-------- Extracted records --------
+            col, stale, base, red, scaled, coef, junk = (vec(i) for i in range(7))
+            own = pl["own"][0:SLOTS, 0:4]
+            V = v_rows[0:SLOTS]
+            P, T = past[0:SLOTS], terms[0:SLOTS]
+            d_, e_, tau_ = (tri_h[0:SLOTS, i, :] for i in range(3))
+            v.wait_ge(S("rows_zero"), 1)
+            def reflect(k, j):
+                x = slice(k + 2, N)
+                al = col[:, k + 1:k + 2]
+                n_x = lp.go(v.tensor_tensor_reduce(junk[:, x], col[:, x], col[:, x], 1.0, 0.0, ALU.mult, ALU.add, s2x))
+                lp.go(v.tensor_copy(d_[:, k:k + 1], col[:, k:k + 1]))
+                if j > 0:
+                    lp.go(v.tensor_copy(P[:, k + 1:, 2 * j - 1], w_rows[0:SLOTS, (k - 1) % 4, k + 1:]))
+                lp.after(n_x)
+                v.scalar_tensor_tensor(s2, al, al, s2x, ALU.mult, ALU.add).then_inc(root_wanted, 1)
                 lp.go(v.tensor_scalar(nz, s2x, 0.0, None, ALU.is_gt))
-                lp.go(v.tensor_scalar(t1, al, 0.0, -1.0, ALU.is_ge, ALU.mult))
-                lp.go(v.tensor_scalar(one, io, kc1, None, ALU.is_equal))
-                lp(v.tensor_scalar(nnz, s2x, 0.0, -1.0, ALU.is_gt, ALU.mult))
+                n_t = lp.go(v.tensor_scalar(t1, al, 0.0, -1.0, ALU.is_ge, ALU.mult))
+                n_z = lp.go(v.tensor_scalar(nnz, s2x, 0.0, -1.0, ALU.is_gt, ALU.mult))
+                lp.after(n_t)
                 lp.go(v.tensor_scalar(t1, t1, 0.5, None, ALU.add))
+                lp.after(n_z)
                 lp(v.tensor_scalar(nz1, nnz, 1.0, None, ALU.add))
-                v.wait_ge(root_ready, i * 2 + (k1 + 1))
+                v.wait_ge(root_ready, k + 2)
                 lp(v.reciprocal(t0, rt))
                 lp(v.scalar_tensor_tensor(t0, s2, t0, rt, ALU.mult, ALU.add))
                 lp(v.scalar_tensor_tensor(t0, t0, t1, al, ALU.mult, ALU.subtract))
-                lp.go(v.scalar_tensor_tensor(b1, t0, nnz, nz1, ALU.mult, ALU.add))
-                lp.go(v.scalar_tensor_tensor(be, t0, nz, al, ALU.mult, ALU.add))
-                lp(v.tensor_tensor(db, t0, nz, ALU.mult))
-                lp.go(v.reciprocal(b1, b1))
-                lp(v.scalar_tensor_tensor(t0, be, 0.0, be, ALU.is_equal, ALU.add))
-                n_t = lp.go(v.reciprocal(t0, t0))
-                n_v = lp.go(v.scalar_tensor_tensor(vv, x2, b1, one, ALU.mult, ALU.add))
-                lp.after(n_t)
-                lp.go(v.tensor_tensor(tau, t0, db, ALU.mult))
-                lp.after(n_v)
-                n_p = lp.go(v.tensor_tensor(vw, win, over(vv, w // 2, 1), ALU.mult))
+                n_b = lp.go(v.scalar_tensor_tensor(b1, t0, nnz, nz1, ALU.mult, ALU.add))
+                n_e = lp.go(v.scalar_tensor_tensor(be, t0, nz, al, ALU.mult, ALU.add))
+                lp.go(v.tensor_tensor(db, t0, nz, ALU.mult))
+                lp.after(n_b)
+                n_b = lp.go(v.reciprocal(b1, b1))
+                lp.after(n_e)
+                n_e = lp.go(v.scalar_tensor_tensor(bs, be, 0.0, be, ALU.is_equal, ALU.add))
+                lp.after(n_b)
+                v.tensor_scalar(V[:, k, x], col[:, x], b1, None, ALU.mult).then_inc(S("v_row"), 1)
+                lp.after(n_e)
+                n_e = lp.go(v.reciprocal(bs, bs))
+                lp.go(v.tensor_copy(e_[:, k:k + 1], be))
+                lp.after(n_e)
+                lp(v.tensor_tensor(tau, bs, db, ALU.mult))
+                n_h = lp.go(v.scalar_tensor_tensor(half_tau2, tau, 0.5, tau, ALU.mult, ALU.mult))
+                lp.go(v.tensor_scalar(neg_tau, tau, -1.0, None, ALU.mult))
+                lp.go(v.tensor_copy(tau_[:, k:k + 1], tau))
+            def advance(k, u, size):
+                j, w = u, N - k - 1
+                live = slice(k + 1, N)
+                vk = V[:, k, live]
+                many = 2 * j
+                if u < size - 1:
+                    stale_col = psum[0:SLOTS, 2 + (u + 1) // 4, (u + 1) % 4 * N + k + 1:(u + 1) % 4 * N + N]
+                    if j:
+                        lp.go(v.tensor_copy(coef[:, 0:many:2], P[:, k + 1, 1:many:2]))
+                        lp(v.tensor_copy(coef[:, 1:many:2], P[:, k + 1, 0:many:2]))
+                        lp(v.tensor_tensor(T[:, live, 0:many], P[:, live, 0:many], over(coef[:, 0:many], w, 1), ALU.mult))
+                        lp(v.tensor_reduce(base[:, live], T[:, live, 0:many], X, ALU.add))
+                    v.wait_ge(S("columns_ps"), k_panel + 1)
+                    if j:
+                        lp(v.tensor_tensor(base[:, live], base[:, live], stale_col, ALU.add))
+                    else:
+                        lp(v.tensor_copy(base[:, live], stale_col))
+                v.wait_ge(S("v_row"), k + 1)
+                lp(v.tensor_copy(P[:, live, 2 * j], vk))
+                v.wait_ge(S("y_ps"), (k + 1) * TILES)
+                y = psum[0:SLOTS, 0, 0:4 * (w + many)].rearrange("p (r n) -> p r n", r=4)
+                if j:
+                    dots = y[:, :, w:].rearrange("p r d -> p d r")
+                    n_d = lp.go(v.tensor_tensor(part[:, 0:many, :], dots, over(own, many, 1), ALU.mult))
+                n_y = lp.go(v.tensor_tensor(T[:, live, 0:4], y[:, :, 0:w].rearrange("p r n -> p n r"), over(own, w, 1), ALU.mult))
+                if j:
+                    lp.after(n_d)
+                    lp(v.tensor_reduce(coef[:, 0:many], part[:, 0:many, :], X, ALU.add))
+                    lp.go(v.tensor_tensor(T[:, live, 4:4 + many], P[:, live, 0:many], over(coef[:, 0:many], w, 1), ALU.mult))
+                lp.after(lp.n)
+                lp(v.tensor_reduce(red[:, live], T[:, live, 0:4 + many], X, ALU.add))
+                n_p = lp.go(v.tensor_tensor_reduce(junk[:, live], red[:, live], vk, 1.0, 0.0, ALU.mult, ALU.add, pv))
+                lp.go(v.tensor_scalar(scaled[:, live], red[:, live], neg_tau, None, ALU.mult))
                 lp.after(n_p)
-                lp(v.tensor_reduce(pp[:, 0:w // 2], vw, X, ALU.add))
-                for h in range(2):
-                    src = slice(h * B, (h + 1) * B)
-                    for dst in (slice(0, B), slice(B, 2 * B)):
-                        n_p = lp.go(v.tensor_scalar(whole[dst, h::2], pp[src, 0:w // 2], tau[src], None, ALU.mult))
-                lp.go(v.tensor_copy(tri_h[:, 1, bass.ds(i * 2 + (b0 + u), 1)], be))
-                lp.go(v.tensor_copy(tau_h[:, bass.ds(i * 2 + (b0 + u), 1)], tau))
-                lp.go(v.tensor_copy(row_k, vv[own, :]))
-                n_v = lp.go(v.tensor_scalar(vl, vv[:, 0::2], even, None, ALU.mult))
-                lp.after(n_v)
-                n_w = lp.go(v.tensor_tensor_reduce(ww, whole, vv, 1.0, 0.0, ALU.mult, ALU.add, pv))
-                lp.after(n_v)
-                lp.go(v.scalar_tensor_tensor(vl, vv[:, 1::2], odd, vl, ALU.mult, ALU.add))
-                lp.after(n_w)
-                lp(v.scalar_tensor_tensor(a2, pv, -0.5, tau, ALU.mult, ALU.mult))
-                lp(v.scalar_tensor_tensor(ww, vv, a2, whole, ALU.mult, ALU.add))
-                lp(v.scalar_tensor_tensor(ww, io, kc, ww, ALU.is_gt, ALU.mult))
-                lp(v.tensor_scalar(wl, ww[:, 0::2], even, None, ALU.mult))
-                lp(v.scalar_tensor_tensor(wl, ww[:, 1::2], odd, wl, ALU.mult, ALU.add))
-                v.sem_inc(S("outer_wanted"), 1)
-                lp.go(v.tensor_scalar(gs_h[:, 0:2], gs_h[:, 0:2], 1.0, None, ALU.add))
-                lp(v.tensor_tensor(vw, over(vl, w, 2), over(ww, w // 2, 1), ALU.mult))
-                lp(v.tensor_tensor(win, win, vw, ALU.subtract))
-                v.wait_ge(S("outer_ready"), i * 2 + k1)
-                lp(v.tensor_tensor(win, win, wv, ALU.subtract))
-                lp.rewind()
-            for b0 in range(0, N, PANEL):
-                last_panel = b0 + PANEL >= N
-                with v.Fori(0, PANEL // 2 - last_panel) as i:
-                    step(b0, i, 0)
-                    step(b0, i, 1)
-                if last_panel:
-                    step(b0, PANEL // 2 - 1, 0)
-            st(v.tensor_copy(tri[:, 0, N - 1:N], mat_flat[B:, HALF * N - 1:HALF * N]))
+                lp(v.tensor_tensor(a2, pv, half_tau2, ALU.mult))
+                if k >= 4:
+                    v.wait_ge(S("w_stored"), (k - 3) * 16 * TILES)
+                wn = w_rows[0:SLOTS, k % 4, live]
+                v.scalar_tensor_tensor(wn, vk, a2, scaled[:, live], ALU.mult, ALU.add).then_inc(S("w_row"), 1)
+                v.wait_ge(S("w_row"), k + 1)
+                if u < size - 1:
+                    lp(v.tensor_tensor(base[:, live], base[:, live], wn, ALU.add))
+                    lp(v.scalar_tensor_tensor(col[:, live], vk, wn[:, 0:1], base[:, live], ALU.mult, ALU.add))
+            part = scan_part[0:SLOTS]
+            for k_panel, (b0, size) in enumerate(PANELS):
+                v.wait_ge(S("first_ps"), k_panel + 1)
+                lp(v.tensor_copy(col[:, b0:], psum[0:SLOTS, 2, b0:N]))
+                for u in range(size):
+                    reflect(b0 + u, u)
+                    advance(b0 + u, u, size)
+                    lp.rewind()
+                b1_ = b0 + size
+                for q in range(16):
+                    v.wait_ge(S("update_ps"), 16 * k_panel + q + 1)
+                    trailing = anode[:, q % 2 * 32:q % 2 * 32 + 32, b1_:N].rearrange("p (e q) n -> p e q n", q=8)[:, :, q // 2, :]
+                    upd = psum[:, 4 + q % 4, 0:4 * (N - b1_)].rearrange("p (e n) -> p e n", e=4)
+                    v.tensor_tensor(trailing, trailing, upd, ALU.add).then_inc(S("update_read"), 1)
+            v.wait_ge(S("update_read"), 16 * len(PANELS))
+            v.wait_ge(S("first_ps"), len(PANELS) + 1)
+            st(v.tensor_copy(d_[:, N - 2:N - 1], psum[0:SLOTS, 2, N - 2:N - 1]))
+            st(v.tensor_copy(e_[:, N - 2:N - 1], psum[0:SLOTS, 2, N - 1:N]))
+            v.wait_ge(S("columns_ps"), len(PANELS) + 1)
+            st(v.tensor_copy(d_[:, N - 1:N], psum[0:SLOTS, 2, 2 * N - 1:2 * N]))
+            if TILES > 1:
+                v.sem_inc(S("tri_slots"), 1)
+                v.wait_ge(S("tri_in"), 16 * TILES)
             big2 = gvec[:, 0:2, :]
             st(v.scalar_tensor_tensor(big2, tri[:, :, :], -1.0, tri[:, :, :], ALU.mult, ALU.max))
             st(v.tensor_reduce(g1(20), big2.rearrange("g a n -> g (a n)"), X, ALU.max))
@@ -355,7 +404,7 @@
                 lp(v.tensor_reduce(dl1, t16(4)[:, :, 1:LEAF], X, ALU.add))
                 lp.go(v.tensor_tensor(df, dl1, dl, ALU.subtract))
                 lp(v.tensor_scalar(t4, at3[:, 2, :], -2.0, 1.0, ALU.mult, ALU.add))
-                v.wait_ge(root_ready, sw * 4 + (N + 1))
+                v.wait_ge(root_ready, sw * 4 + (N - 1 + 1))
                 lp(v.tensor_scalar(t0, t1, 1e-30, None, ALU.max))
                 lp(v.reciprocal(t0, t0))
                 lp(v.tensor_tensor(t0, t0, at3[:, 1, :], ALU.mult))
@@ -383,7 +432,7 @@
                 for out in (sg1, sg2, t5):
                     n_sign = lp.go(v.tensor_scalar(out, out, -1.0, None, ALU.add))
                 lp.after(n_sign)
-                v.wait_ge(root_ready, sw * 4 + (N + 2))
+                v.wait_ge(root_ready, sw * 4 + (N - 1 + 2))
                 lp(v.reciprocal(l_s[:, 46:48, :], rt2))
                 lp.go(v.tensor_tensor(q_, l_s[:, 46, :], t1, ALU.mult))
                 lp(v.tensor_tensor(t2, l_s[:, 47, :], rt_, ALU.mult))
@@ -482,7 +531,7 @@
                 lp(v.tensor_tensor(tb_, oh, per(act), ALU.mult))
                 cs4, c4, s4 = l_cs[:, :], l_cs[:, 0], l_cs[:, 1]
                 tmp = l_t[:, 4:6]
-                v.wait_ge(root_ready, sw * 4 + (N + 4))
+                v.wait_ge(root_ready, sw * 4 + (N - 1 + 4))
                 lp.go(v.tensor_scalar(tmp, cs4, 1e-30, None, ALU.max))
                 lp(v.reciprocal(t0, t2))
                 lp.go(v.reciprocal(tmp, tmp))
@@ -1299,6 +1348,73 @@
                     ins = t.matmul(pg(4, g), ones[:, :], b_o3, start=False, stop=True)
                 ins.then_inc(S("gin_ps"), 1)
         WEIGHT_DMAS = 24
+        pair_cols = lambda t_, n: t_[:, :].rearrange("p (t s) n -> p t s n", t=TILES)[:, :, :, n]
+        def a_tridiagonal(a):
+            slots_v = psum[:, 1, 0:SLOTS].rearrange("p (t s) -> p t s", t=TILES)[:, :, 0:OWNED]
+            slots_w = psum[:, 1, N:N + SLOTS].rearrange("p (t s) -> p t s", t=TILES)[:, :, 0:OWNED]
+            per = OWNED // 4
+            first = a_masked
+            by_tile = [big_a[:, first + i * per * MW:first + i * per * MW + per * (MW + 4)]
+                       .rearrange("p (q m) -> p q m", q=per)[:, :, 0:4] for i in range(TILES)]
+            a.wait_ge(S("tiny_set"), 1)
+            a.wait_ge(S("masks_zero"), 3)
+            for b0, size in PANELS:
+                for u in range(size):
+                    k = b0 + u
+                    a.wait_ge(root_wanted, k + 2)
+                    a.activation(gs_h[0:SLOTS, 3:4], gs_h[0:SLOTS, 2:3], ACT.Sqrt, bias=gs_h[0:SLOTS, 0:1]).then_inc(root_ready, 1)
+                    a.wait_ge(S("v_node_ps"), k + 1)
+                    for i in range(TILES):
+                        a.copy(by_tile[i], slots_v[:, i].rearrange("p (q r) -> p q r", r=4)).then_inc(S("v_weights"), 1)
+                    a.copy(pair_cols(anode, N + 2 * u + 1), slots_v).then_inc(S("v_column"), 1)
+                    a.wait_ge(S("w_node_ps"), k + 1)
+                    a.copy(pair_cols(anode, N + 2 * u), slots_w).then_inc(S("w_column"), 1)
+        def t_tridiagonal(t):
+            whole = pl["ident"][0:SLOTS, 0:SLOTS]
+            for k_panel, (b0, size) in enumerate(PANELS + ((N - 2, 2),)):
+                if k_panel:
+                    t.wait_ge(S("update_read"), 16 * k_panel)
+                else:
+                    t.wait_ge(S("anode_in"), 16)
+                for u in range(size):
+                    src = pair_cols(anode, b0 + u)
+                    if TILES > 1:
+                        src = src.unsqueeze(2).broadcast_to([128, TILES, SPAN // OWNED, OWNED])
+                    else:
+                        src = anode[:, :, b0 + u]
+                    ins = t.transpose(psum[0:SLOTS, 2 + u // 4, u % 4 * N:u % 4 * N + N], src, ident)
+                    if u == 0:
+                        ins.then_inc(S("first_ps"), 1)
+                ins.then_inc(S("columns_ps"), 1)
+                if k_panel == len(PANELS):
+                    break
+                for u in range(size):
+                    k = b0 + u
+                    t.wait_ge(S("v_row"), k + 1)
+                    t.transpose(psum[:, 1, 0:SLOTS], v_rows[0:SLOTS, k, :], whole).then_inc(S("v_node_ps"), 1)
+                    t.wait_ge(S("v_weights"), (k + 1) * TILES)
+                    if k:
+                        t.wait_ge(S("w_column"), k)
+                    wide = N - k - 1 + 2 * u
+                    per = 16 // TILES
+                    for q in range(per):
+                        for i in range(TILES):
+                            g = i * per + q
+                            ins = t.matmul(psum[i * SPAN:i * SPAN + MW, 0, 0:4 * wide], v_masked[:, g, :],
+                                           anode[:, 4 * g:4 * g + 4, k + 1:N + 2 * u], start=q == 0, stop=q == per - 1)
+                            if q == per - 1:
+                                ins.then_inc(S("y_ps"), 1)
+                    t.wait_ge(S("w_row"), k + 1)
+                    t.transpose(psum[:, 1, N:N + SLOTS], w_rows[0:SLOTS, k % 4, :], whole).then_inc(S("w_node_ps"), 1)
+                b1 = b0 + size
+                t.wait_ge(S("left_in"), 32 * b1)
--------
Nothing but the lines from the start of the data through the line holding "i in range(3))" should be restated, and each one exactly.

+            col, stale, base, red, scaled, coef, junk = (vec(i) for i in range(7))
+            own = pl["own"][0:SLOTS, 0:4]
+            V = v_rows[0:SLOTS]
+            P, T = past[0:SLOTS], terms[0:SLOTS]
+            d_, e_, tau_ = (tri_h[0:SLOTS, i, :] for i in range(3))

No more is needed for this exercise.